The creation of a policy and criteria, to award the Cowles Cup, in the event of inclement weather. That policy states a reserve day to play the Championships and also a tiered process for naming a champion if the Series cannot be finished. That policy is as follows:
- If no games have been played in the Final Series best of three - Championship is awarded to the highest seed
- If one game has been played in the Final Series best of three - Championship is awarded to the winner of game 1
- If two games have been played in the Final Series and each team has a loss - Championship is awarded to the team with the best win/loss head to head between the two competing teams during regular season league play.
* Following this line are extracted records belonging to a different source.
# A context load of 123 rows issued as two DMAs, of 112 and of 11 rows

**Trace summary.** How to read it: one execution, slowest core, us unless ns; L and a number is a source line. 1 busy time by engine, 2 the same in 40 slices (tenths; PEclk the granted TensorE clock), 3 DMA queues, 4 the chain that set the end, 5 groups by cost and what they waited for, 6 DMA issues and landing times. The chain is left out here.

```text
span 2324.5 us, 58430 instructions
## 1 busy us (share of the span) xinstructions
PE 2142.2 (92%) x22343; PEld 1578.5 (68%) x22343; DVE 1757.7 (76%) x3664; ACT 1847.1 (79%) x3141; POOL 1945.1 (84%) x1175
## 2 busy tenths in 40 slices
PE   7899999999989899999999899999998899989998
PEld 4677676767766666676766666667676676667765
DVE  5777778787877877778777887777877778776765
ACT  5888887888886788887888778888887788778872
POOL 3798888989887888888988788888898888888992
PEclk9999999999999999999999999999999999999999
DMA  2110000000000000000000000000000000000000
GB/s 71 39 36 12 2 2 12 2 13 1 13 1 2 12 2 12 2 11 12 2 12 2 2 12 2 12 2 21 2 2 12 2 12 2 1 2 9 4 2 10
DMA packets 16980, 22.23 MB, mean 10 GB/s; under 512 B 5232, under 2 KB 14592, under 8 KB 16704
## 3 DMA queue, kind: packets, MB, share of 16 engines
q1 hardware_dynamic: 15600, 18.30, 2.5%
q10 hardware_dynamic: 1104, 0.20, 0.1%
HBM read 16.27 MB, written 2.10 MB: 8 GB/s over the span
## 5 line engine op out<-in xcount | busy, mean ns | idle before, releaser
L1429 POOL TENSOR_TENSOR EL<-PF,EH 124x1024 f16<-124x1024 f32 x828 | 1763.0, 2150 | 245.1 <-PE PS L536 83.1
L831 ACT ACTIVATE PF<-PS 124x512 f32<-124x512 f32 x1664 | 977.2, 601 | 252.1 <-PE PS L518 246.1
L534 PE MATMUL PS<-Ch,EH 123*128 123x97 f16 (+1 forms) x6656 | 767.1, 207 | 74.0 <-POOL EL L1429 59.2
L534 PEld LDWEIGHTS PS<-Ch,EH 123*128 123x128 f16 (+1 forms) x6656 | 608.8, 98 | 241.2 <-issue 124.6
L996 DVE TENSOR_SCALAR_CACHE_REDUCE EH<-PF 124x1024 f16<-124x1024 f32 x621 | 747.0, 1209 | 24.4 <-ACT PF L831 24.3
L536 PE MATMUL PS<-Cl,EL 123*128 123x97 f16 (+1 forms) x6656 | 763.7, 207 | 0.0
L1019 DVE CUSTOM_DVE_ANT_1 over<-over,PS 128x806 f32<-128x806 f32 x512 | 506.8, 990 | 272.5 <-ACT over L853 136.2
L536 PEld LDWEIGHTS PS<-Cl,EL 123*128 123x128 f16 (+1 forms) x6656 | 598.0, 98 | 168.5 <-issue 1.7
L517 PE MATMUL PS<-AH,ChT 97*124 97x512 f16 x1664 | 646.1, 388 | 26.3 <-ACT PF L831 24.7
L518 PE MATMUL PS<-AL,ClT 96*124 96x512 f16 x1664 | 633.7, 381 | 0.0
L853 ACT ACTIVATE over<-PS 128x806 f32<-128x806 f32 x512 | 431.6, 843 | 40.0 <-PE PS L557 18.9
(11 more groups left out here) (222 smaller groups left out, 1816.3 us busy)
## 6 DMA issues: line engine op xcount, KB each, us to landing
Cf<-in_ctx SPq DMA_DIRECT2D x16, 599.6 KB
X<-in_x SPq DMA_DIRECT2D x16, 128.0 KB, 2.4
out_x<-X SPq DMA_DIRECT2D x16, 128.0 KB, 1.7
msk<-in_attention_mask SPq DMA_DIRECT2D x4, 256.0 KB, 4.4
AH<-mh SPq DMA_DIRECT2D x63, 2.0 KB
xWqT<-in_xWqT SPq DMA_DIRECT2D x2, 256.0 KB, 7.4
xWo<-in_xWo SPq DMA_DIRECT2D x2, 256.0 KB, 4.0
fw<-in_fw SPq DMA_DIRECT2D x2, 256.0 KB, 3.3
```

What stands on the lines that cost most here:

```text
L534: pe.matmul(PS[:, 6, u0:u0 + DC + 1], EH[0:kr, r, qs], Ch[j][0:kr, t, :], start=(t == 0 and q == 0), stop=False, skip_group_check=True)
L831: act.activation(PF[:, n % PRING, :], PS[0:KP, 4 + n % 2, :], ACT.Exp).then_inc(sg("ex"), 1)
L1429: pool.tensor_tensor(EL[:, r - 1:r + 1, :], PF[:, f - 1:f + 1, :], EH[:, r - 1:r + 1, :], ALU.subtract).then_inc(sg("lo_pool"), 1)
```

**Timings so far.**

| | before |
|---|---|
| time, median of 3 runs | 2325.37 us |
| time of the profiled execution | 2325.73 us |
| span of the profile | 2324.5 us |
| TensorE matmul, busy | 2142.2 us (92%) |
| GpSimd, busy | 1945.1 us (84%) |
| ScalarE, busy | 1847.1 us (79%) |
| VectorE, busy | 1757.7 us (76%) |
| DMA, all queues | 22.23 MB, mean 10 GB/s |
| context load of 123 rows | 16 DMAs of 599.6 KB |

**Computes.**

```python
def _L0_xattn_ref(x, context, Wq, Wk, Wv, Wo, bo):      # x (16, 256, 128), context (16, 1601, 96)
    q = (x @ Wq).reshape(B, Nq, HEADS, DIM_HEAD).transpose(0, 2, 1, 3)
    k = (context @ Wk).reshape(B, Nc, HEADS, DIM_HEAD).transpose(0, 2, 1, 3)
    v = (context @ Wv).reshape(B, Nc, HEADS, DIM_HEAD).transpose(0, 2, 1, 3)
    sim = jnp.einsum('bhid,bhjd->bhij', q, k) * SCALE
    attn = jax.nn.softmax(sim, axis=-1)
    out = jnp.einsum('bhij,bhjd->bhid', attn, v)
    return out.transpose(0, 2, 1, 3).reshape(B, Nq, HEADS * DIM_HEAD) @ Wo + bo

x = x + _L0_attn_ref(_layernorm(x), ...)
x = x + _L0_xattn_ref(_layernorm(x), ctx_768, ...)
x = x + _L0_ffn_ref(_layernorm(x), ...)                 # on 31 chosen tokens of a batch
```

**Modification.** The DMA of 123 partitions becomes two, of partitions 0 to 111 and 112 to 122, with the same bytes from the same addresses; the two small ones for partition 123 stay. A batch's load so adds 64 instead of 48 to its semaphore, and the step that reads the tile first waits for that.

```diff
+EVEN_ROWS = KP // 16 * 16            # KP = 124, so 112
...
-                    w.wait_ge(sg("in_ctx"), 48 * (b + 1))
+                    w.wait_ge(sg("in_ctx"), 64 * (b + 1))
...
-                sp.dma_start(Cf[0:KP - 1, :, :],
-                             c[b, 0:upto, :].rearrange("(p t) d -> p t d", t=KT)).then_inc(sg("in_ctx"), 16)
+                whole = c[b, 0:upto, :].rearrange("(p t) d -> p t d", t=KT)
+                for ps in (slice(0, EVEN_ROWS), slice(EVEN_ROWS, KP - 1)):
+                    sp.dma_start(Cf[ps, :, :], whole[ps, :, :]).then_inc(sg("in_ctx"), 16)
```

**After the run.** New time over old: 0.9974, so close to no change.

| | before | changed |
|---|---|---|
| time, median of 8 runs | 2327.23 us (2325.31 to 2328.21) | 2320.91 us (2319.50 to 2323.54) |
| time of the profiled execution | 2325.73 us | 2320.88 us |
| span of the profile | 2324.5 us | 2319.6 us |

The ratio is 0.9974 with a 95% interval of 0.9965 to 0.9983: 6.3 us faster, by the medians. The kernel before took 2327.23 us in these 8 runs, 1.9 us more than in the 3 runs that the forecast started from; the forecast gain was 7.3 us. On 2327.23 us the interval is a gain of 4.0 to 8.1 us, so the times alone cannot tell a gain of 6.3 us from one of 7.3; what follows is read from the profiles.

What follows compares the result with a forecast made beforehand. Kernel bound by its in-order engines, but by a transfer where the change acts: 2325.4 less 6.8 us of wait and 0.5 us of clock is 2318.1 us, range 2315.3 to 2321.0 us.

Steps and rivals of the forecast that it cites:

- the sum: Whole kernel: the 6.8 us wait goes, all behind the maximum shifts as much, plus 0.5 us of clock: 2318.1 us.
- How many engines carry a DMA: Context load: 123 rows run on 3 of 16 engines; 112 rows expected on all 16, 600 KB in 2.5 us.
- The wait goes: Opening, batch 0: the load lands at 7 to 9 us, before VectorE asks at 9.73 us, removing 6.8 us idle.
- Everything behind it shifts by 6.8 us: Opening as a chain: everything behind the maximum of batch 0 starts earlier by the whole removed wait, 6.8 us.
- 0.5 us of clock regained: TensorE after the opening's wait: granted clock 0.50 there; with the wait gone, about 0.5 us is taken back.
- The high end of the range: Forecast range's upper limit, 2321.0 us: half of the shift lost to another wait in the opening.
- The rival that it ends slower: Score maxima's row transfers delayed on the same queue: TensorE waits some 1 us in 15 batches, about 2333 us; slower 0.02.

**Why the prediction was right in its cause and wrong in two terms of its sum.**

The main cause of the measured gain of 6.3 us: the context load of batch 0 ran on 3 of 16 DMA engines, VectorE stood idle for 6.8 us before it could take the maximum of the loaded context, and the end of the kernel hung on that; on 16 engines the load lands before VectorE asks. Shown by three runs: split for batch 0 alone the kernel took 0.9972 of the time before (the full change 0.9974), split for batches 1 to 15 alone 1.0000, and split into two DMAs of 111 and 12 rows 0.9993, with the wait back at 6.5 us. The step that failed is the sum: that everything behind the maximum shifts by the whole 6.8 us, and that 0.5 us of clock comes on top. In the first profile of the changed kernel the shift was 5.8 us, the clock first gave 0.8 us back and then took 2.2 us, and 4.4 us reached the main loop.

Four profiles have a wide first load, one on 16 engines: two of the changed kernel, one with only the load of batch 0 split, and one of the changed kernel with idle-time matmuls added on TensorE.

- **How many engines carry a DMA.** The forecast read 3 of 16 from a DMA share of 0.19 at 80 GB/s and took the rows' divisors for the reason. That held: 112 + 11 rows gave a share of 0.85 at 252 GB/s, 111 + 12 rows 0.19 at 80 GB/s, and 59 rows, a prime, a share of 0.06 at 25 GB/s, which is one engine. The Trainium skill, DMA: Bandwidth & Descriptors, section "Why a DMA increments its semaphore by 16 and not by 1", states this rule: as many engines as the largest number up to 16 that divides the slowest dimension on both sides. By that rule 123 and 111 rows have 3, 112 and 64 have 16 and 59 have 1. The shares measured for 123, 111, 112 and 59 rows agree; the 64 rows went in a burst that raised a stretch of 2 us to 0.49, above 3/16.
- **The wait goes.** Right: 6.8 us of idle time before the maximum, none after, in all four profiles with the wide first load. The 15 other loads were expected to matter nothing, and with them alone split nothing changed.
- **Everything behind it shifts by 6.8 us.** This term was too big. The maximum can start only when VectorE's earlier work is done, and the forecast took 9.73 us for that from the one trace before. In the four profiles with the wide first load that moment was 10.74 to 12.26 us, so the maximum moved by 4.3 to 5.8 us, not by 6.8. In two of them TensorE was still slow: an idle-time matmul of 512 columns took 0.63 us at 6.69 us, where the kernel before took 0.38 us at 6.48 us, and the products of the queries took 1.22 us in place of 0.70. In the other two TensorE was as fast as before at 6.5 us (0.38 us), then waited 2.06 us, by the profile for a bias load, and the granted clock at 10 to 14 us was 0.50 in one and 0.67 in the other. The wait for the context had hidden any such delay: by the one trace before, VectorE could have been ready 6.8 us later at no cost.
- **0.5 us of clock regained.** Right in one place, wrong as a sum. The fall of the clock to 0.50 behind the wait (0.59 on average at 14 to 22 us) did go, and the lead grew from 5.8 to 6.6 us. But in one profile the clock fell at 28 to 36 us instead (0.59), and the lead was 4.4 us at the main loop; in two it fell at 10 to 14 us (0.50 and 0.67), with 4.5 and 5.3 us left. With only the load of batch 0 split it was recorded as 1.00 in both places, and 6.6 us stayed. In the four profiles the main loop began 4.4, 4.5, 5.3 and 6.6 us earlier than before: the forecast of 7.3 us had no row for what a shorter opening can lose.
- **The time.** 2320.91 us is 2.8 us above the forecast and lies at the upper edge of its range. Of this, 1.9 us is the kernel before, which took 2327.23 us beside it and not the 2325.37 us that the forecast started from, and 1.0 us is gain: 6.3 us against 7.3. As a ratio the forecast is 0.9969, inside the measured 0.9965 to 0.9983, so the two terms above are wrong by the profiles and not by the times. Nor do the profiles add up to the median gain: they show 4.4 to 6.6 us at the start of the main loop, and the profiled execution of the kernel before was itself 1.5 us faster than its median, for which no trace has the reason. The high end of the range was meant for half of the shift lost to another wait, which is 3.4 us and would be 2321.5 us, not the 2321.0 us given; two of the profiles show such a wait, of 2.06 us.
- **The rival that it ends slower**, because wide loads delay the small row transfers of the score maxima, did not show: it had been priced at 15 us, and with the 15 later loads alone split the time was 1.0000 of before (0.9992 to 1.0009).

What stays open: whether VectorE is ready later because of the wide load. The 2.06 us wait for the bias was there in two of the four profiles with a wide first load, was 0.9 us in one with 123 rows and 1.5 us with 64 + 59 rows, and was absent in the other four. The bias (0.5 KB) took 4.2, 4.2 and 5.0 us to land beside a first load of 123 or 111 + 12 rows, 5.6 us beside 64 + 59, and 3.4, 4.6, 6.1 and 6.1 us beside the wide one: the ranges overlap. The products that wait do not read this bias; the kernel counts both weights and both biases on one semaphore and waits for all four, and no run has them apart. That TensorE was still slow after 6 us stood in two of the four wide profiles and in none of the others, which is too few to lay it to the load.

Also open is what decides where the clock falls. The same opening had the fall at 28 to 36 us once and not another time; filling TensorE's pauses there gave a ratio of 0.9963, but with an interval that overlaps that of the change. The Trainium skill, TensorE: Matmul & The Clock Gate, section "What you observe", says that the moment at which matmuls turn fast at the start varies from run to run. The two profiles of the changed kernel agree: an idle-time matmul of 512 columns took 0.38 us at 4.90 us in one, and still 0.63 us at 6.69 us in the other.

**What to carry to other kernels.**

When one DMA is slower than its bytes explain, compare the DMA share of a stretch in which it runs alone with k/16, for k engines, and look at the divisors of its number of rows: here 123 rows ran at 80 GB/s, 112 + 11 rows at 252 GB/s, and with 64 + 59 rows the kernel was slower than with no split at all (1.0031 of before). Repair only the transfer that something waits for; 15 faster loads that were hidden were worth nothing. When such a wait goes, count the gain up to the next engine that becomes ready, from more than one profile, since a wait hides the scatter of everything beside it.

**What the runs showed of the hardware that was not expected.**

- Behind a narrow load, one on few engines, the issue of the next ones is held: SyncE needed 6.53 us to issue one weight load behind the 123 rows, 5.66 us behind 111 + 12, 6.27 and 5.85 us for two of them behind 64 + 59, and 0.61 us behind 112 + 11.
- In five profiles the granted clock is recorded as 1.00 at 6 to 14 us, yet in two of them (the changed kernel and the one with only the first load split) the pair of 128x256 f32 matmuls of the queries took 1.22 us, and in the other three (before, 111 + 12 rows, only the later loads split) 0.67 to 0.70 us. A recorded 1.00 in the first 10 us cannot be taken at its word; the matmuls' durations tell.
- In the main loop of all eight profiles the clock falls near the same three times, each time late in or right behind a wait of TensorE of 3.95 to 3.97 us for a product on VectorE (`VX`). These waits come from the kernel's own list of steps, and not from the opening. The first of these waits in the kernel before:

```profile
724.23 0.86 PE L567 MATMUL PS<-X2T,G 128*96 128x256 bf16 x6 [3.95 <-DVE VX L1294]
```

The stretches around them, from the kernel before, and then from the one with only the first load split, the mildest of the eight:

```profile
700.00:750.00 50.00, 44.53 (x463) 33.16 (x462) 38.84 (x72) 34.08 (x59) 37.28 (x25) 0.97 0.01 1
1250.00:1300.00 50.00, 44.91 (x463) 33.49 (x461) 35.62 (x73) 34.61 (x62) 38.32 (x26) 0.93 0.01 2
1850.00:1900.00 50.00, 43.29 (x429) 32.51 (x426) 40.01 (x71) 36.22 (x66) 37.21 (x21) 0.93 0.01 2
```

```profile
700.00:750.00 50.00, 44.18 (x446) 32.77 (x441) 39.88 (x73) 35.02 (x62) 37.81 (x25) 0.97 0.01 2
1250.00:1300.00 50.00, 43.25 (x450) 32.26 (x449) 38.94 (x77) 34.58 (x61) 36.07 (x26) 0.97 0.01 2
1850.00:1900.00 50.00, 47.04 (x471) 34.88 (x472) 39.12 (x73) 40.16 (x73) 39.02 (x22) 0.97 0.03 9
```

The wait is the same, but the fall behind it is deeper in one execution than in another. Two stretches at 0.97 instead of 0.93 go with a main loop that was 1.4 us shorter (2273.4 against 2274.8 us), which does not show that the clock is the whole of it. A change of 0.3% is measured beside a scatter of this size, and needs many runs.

If that record is even, the Championship is awarded to the highest seed.

Other rule changes:
- Voted in favor of eliminating the international tie breaker in regular season play. (The tie breaker does not currently exist for Championship play either, so this move will essentially remove the tie breaker usage from NPF competition completely.)
- More clearly defined the Franchise Player Tag, making it permanent for the year it is designated. Once FPT is assigned to a player, it is exhausted for that particular year and cannot be changed or transferred. In the case of a trade, the FPT remains exhausted and cannot be reassigned to any other player(s).
- Voted in favor of changing the Draft order beginning in the 2014 Draft: Draft order will remain based on regular season finish of the previous year, but will alternate every other round from last place to first place in the opening round to first place to last place in the second round, and so on.
- Voted in favor of defining the penalty for passing a draft pick. The penalty for "passing" beginning in the 2013 Draft, will be loss of the offending team's first draft selection in the subsequent year.
- Voted to increase Team rights to drafted players. Rights to players will extend from the current policy to an additional year. Formerly, a Team held the rights to a drafted player until September 1 following the Draft. The new policy gives the team the right to a drafted player until a year from September 1 following the draft in which the player was chosen. Additionally, following that period, any team that picks up the drafted player, must compensate the drafting team an amount of $3,000.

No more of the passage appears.